Items from a dataset
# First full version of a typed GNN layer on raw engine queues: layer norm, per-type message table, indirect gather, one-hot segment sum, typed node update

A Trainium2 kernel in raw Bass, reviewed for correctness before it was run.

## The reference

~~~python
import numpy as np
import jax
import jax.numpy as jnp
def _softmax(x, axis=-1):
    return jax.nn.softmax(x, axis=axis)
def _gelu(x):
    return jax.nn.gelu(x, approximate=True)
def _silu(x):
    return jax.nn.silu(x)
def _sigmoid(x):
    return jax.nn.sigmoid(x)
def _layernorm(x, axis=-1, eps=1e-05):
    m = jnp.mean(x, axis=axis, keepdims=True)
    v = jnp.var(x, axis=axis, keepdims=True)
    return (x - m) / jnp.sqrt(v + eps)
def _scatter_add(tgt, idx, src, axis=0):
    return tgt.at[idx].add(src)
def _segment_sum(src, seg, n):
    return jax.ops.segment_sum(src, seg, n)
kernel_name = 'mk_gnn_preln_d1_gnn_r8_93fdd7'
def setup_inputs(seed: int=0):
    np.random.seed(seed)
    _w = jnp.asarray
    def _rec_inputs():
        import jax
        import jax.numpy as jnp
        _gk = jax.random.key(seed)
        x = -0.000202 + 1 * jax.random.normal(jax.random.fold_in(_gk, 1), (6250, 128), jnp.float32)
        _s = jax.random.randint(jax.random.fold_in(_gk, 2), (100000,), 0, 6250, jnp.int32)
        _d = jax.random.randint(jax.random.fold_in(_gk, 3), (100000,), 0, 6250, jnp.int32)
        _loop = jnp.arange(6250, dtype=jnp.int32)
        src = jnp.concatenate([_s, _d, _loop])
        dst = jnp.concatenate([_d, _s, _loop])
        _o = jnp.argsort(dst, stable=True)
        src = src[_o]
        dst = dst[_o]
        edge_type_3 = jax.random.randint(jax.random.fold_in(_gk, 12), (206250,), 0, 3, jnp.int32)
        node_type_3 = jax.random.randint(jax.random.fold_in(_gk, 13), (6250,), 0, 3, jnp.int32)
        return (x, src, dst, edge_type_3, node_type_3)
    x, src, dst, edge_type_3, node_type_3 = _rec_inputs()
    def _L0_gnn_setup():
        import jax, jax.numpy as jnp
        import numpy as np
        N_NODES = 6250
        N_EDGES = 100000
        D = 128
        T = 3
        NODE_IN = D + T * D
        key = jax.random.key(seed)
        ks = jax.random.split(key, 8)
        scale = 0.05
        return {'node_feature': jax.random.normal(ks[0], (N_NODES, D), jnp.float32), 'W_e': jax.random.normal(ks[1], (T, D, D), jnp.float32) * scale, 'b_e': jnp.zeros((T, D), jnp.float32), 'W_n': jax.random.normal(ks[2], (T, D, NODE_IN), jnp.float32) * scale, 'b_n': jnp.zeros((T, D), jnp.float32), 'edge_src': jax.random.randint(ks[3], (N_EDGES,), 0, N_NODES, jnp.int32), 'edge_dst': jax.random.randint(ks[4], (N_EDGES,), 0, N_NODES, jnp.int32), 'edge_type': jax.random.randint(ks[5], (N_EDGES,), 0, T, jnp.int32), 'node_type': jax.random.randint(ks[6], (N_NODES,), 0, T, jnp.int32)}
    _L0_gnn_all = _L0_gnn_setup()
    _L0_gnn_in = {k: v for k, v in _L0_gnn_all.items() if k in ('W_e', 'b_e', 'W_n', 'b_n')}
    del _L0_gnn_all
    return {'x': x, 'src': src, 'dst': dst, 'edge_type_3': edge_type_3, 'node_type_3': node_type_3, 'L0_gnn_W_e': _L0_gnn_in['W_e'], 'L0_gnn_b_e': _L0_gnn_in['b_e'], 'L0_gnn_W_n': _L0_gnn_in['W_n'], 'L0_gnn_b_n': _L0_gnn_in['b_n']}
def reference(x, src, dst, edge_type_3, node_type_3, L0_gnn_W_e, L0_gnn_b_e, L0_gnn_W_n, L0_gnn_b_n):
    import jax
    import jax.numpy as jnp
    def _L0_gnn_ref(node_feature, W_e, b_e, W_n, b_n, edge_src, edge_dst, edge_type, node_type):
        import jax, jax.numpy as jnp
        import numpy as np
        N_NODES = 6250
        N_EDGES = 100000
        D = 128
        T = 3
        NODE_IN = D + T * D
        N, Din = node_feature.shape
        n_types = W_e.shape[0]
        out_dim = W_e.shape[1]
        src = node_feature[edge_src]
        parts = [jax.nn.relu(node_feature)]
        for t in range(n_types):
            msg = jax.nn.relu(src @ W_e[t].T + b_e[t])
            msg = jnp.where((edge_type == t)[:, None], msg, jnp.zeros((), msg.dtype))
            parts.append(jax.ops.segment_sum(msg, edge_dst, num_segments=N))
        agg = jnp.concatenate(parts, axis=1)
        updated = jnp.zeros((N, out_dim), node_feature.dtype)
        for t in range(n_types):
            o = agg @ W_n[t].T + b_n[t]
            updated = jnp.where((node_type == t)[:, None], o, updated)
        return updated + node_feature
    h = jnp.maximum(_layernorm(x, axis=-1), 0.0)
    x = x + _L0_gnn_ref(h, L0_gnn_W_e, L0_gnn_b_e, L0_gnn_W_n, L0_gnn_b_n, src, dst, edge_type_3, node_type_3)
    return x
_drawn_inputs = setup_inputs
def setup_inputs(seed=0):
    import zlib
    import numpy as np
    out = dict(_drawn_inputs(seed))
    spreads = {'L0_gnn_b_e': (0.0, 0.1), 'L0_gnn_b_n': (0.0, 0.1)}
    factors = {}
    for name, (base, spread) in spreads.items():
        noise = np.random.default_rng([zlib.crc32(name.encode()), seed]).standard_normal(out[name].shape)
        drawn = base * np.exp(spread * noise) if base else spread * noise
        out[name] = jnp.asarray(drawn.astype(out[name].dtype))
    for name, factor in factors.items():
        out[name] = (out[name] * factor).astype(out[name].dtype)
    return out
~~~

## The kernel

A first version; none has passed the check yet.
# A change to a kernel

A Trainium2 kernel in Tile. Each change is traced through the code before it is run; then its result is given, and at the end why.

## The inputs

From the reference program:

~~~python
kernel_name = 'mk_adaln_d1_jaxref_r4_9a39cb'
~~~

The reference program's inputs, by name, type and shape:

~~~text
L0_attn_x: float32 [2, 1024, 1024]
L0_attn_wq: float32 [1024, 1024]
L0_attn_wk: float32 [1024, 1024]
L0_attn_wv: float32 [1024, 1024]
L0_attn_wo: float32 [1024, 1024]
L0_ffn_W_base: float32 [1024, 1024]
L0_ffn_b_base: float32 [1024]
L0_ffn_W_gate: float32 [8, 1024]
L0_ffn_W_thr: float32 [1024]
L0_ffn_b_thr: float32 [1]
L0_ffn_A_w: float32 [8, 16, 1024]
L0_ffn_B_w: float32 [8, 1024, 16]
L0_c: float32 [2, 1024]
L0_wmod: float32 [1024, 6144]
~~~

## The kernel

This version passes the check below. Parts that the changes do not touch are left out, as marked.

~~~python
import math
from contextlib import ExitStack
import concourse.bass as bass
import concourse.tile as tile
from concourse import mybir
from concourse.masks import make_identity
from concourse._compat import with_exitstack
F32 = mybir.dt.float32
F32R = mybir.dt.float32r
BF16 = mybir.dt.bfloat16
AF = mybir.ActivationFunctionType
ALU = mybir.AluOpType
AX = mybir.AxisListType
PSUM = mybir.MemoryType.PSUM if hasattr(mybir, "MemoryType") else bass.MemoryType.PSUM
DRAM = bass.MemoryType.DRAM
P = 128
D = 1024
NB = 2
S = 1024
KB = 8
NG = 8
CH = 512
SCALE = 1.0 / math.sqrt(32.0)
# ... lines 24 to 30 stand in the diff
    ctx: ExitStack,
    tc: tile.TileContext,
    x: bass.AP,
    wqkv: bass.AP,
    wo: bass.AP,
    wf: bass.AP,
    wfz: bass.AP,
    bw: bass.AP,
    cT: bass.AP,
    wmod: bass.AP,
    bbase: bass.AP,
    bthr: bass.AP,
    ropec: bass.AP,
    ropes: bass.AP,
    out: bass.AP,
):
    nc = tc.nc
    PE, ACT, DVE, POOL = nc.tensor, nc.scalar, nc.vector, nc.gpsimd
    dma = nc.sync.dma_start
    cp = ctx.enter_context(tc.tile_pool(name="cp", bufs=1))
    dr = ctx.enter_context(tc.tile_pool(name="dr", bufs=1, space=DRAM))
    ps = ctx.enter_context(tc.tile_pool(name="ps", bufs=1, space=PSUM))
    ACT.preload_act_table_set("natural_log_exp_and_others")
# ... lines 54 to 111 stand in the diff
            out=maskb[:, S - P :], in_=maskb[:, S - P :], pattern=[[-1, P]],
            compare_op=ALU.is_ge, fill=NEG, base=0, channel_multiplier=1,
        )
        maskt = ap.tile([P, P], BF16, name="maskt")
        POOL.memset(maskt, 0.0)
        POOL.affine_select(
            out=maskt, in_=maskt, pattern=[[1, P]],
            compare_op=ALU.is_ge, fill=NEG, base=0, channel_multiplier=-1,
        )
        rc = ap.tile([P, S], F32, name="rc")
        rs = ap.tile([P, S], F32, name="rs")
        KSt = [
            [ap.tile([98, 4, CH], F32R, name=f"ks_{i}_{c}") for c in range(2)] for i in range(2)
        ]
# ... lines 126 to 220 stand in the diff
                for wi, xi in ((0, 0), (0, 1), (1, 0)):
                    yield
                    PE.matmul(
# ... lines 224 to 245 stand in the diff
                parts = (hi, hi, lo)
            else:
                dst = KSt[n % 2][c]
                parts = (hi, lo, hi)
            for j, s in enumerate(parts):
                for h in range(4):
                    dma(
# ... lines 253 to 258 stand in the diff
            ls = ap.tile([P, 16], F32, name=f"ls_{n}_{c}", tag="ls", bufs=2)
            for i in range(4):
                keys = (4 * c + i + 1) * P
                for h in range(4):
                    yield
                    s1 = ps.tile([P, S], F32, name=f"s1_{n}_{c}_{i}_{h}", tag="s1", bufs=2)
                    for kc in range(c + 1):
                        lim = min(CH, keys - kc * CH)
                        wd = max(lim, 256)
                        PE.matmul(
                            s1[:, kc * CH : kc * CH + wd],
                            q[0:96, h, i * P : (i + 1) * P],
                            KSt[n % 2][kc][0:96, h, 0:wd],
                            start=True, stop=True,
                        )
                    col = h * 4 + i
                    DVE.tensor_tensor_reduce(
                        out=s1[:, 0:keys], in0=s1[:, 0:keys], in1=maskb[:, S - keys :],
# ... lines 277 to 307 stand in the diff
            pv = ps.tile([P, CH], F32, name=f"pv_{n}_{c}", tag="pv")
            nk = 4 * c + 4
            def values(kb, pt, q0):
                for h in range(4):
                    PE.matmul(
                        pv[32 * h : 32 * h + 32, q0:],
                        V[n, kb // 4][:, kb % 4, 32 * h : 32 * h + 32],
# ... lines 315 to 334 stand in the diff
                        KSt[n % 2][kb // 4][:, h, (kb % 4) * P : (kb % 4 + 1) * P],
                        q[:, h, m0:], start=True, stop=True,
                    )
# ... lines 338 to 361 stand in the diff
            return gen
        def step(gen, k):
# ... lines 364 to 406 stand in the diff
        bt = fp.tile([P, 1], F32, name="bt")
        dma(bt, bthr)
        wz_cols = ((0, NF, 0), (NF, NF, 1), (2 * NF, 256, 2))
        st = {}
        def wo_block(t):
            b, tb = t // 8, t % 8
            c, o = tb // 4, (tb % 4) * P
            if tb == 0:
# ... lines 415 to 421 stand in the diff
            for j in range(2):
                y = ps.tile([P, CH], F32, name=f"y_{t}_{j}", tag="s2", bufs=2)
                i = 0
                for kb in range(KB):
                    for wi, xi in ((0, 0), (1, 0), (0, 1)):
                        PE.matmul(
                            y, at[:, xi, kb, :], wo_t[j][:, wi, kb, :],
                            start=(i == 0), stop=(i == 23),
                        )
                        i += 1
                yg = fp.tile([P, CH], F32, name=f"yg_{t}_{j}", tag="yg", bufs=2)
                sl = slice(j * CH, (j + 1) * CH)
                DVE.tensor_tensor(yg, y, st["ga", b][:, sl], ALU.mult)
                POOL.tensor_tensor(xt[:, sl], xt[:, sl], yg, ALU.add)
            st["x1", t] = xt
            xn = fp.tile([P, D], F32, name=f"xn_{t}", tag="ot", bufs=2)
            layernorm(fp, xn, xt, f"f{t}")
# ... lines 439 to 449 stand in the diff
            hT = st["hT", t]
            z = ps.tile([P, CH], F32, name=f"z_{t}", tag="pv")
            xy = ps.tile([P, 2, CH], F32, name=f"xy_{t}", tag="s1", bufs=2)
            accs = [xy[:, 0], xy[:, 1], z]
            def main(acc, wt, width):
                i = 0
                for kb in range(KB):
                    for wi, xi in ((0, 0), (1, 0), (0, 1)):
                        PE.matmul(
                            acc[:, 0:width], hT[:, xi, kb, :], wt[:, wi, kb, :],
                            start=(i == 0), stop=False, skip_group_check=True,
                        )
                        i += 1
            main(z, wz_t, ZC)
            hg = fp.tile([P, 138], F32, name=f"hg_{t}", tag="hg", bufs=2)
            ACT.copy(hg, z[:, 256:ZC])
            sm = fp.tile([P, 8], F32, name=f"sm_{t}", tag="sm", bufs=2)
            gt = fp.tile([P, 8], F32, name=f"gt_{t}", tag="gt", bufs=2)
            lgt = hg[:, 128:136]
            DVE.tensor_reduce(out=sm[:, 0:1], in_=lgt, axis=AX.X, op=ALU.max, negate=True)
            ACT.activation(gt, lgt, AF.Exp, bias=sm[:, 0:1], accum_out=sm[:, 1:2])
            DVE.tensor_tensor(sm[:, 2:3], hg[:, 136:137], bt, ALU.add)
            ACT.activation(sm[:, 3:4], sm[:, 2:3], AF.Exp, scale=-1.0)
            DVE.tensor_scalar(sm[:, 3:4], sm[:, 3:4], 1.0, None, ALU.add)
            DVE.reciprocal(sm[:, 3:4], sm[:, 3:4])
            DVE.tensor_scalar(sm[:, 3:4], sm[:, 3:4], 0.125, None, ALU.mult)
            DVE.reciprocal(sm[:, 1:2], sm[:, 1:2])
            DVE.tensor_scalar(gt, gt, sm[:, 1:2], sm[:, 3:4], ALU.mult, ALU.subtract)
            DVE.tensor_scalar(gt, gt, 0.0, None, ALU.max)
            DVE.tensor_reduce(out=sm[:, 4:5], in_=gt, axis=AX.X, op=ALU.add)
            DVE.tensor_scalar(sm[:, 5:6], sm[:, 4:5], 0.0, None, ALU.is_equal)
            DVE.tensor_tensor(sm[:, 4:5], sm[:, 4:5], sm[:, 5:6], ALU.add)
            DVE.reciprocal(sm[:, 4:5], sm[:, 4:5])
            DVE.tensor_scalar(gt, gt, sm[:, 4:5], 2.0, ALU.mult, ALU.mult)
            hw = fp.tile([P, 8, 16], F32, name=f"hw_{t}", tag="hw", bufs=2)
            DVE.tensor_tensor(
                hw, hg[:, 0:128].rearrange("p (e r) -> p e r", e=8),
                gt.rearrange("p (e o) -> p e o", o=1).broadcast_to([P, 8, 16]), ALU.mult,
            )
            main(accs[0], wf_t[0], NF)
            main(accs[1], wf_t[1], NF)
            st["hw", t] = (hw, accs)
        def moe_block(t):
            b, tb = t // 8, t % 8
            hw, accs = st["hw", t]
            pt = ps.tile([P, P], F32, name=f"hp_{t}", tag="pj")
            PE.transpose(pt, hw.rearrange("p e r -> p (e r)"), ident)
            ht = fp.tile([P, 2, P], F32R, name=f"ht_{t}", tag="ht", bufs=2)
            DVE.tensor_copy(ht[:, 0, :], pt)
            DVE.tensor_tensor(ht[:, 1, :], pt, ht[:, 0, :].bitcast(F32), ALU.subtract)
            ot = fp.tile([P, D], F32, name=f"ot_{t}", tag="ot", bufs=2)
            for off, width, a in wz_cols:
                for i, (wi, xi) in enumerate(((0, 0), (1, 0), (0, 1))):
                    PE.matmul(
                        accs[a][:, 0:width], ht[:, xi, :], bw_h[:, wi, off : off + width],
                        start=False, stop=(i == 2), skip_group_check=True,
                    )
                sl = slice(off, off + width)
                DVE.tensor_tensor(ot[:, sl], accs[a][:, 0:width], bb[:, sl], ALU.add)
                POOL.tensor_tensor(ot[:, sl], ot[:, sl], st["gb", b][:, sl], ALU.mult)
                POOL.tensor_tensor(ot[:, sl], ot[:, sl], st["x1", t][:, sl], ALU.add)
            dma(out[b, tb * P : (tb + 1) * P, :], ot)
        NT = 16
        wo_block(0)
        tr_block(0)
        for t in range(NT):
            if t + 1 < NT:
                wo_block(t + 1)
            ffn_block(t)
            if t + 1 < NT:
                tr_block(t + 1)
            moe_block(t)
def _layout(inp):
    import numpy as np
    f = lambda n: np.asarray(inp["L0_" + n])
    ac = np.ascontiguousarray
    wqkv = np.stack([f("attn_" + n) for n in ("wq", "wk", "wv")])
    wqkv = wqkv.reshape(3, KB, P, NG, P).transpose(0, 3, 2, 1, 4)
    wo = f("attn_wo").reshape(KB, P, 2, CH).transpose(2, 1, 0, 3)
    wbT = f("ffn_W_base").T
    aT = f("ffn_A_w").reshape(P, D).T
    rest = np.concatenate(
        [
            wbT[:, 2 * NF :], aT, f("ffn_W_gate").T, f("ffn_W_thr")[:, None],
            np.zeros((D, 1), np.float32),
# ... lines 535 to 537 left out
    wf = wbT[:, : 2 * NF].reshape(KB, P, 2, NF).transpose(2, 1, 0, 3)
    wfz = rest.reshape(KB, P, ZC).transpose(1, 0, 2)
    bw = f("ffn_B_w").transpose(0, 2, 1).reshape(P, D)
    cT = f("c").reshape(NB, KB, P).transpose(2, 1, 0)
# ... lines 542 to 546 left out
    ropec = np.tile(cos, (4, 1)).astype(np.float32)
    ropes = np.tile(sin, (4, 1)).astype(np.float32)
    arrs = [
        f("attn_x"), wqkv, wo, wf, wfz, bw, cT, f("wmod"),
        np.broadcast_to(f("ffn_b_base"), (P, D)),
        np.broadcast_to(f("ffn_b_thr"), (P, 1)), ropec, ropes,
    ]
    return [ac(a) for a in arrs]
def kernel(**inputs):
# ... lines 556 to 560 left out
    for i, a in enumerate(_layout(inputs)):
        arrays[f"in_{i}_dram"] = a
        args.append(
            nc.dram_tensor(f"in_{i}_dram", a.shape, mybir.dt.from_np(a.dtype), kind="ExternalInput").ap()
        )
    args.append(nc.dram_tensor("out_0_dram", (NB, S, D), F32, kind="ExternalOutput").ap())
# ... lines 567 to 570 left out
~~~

PROBLEM DESCRIPTION
From the very first line of the records down to the line with "return jax.nn.softmax(x, axis=axis)", please write out each line exactly, including both ends and no other lines.

ANSWER SECTION
# First full version of a typed GNN layer on raw engine queues: layer norm, per-type message table, indirect gather, one-hot segment sum, typed node update

A Trainium2 kernel in raw Bass, reviewed for correctness before it was run.

## The reference

~~~python
import numpy as np
import jax
import jax.numpy as jnp
def _softmax(x, axis=-1):
    return jax.nn.softmax(x, axis=axis)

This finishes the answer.